Take from the material every line containing the string "granted" and copy it.

..........

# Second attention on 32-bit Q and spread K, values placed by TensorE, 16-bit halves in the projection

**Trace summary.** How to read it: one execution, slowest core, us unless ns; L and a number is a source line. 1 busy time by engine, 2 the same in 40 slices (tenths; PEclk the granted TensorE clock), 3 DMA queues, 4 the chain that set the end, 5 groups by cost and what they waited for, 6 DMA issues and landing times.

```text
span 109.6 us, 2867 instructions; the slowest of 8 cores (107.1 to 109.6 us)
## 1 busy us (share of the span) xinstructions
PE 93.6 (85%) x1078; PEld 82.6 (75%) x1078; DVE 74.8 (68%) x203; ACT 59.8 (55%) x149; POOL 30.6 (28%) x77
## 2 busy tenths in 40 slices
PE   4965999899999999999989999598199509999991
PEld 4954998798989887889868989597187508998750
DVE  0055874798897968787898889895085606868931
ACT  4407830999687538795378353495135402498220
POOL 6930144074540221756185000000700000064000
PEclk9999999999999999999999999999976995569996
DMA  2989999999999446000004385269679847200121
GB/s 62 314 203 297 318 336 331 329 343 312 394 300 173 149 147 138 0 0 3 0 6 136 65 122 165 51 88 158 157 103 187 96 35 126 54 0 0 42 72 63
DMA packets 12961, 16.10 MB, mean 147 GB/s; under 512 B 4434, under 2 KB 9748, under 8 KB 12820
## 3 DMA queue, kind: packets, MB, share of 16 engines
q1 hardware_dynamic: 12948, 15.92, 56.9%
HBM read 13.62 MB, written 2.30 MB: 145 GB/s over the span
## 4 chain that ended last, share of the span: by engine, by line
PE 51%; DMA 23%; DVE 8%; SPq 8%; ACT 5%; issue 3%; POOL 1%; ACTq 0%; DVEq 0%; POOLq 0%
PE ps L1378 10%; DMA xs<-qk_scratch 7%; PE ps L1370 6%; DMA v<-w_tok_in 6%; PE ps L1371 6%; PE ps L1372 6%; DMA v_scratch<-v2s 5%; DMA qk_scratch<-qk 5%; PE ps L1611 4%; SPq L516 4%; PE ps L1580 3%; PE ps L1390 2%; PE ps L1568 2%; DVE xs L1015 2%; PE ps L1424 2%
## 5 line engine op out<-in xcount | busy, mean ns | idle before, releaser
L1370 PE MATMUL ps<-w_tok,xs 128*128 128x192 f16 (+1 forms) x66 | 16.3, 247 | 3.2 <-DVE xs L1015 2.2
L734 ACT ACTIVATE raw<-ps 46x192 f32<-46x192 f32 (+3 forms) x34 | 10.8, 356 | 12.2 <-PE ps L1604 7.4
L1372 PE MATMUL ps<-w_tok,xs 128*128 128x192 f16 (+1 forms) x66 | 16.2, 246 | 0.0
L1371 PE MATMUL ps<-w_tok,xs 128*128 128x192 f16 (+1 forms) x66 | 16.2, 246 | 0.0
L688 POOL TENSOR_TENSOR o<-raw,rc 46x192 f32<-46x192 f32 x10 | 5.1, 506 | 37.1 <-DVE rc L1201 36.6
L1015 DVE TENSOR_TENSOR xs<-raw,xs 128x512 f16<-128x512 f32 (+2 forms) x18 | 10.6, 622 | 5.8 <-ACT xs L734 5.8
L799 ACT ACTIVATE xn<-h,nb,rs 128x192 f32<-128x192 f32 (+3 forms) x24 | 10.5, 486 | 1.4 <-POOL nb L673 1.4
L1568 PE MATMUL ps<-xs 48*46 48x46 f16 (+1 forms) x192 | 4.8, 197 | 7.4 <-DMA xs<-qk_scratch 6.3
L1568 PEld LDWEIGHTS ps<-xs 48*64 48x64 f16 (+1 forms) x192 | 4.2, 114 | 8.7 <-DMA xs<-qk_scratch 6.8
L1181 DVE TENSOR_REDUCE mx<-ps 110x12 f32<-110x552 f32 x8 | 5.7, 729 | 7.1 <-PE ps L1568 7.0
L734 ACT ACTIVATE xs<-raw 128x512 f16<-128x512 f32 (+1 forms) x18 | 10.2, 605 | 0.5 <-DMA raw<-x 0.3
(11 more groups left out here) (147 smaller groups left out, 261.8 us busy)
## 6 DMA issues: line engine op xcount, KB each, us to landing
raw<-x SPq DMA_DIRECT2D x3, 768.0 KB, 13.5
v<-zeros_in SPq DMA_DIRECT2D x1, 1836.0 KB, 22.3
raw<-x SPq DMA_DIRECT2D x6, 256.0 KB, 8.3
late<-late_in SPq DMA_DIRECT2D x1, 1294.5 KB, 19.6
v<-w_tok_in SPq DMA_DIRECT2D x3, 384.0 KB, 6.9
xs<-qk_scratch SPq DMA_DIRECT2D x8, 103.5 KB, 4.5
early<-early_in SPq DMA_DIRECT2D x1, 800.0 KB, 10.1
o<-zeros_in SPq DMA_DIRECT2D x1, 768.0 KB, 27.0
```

..........

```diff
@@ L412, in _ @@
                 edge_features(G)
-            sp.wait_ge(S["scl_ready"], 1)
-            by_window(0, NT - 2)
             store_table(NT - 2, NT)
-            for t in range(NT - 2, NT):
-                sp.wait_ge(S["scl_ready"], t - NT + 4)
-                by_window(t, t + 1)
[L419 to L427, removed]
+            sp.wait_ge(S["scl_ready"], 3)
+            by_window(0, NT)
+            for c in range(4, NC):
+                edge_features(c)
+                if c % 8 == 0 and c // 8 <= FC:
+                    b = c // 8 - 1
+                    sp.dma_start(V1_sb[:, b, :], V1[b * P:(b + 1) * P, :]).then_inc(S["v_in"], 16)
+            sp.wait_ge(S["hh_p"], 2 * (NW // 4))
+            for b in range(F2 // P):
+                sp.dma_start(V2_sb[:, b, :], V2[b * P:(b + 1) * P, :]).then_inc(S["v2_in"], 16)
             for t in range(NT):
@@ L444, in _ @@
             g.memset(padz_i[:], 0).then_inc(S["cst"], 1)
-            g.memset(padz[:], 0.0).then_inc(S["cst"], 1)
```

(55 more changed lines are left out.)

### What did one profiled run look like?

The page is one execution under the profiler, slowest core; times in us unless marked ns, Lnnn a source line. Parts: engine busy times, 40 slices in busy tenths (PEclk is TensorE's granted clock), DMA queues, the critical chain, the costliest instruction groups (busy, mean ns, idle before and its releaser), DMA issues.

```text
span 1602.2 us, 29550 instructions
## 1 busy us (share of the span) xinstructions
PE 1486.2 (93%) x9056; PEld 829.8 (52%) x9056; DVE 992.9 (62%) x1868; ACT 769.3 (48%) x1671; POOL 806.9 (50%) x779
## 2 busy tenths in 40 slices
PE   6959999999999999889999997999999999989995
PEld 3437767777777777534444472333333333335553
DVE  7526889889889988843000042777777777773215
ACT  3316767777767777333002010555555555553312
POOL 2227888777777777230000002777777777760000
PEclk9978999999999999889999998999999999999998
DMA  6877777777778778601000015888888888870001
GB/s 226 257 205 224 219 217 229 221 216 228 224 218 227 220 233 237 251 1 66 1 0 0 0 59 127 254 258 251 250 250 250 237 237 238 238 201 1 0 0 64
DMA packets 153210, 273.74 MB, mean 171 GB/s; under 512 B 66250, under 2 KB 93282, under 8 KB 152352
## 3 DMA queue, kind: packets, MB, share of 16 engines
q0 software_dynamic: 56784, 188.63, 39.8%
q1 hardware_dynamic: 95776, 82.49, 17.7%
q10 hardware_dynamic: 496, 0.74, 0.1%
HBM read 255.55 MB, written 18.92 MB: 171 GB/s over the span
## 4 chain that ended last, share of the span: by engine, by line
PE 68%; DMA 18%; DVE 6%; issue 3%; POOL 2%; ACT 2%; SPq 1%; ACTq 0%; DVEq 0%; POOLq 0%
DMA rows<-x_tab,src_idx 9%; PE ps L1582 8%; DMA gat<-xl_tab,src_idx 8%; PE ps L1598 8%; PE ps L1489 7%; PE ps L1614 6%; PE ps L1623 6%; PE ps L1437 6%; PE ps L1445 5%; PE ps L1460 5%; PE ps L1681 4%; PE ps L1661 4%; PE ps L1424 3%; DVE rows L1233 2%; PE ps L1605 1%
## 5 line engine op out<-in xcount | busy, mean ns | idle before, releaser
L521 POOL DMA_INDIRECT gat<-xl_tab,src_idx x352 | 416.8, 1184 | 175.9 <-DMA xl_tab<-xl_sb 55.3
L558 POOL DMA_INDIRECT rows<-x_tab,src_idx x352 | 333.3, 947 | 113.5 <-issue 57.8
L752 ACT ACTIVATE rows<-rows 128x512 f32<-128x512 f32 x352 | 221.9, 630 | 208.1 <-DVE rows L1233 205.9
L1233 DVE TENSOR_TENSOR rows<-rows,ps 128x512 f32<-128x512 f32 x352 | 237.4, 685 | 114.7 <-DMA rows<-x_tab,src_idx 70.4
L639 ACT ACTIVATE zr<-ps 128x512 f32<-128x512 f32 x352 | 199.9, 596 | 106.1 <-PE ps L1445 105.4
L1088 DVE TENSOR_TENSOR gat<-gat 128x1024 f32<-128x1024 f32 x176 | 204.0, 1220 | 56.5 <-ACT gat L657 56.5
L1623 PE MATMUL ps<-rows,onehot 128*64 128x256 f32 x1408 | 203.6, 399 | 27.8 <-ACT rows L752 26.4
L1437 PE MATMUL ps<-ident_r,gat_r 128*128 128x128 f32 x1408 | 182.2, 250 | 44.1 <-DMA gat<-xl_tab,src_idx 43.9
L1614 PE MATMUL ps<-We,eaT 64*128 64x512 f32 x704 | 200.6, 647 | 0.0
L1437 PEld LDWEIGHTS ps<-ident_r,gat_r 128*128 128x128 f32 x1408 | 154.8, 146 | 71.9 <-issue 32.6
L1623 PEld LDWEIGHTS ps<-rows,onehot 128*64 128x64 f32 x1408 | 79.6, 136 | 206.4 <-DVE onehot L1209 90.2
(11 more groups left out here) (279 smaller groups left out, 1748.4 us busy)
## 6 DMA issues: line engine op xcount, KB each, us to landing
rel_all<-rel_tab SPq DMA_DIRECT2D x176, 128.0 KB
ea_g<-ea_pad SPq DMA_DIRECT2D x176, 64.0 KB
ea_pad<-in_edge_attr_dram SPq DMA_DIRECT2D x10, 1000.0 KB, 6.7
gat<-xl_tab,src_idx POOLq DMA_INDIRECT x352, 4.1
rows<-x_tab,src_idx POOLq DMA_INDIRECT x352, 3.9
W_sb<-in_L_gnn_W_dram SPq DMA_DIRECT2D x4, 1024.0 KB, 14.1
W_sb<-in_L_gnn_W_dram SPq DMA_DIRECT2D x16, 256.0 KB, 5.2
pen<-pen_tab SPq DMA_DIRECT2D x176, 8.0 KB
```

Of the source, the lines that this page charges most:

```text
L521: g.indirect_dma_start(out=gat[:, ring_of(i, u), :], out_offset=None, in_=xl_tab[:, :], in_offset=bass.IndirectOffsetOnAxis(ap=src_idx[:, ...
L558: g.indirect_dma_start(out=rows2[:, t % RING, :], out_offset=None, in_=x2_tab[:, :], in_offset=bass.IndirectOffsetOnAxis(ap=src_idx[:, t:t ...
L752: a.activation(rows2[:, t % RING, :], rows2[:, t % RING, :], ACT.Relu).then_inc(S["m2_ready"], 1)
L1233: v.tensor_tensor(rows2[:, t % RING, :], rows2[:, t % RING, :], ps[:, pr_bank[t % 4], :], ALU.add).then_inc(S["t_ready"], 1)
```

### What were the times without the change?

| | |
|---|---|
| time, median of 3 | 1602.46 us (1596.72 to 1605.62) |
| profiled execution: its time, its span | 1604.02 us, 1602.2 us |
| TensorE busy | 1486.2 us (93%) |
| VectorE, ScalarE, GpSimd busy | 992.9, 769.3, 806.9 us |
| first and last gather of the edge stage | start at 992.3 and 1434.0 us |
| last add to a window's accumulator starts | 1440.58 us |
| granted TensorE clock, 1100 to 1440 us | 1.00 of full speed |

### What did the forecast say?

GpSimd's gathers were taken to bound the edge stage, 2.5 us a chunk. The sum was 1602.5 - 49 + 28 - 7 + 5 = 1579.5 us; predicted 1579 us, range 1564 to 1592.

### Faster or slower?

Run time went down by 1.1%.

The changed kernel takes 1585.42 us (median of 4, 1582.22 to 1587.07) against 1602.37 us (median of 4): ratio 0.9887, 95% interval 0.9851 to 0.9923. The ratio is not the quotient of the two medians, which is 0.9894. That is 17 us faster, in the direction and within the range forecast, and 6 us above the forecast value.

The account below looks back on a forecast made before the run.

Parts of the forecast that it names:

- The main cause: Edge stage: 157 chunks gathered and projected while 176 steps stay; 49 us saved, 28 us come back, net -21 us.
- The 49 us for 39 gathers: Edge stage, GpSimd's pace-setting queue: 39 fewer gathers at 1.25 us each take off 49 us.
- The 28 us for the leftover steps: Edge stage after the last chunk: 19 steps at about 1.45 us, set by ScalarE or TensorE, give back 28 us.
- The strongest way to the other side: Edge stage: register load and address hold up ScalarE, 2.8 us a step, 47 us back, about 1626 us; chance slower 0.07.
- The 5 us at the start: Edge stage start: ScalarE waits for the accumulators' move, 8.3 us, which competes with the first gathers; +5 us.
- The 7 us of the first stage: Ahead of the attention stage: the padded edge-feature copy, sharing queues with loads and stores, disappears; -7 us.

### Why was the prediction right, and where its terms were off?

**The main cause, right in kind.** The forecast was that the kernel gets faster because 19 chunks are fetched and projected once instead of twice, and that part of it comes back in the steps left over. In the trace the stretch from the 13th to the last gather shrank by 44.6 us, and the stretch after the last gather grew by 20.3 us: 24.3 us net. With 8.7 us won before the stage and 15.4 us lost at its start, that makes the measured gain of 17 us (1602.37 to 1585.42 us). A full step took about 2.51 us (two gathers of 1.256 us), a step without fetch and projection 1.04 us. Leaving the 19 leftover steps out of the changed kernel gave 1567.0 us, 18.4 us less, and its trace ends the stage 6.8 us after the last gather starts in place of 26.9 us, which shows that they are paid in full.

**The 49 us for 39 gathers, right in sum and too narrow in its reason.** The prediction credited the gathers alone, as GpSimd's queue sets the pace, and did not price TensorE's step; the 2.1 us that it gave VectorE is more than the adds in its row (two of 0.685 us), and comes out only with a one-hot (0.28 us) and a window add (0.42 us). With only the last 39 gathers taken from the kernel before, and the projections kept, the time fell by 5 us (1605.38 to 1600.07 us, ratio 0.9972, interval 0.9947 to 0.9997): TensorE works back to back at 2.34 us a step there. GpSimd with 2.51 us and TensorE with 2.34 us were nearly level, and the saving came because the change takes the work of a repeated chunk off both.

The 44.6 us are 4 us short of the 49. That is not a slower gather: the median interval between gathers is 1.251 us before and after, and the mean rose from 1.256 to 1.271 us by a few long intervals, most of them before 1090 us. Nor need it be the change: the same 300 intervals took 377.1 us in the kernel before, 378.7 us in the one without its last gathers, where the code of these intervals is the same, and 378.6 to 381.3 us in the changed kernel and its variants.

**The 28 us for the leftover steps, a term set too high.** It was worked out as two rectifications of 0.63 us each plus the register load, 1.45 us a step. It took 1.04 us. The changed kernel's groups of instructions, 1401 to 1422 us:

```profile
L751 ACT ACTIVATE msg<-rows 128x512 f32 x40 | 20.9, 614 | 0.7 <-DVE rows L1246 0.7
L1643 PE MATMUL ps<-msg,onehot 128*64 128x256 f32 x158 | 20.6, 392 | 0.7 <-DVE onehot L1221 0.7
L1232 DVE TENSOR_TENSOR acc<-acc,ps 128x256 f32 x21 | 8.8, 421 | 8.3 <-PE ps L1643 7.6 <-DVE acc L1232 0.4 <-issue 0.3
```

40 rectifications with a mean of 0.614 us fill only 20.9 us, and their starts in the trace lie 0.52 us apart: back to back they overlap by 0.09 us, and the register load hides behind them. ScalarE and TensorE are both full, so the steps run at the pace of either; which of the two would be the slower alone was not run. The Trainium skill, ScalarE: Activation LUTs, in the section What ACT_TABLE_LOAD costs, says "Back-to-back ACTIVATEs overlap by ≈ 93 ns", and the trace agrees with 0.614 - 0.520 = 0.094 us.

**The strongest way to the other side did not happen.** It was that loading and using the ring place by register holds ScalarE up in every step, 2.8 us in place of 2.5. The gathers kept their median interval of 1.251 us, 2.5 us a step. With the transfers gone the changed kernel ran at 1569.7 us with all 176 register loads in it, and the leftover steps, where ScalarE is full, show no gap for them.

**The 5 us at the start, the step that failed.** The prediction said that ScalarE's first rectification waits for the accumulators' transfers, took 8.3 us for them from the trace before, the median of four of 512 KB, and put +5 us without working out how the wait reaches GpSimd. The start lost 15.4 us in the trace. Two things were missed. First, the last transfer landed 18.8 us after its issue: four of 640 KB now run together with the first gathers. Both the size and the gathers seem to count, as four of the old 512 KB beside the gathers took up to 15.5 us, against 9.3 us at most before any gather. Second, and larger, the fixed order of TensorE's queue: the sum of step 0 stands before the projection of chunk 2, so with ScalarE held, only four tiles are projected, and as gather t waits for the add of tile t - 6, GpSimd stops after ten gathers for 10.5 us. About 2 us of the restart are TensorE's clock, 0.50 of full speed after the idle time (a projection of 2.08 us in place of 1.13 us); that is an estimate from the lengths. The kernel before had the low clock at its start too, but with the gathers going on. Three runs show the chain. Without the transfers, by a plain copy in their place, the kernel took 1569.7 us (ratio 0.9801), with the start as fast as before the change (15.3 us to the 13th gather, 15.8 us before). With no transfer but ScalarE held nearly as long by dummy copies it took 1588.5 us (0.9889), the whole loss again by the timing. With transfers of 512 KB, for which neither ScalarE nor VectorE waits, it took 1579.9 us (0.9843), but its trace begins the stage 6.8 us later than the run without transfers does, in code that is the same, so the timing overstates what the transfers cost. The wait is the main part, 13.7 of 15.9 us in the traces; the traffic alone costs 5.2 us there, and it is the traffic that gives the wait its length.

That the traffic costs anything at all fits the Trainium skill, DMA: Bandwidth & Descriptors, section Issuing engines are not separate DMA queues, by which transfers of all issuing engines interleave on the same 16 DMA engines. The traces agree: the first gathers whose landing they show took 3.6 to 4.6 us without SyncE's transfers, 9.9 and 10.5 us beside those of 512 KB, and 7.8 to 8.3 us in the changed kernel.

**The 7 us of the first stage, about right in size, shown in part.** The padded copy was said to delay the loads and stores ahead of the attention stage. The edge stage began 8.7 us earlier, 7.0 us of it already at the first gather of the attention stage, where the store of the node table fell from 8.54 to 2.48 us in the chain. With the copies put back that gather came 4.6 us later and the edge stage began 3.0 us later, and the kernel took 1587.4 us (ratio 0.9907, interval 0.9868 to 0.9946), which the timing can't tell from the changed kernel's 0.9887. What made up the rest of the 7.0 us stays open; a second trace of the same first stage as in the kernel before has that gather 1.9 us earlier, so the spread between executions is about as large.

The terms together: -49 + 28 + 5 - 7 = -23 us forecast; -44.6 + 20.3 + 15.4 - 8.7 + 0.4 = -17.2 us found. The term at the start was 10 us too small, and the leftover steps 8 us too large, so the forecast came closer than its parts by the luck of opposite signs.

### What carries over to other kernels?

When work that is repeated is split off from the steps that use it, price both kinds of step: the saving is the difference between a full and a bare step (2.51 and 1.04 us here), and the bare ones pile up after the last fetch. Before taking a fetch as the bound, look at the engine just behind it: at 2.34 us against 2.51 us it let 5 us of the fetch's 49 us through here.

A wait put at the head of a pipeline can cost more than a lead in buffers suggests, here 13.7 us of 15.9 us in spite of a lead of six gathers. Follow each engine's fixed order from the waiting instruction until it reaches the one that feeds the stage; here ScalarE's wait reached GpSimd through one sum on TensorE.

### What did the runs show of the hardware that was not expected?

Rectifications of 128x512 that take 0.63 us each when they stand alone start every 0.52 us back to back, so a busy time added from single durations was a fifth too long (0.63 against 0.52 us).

..........

## [Answer for this exercise]
**Trace summary.** How to read it: one execution, slowest core, us unless ns; L and a number is a source line. 1 busy time by engine, 2 the same in 40 slices (tenths; PEclk the granted TensorE clock), 3 DMA queues, 4 the chain that set the end, 5 groups by cost and what they waited for, 6 DMA issues and landing times.
The page is one execution under the profiler, slowest core; times in us unless marked ns, Lnnn a source line. Parts: engine busy times, 40 slices in busy tenths (PEclk is TensorE's granted clock), DMA queues, the critical chain, the costliest instruction groups (busy, mean ns, idle before and its releaser), DMA issues.
| granted TensorE clock, 1100 to 1440 us | 1.00 of full speed |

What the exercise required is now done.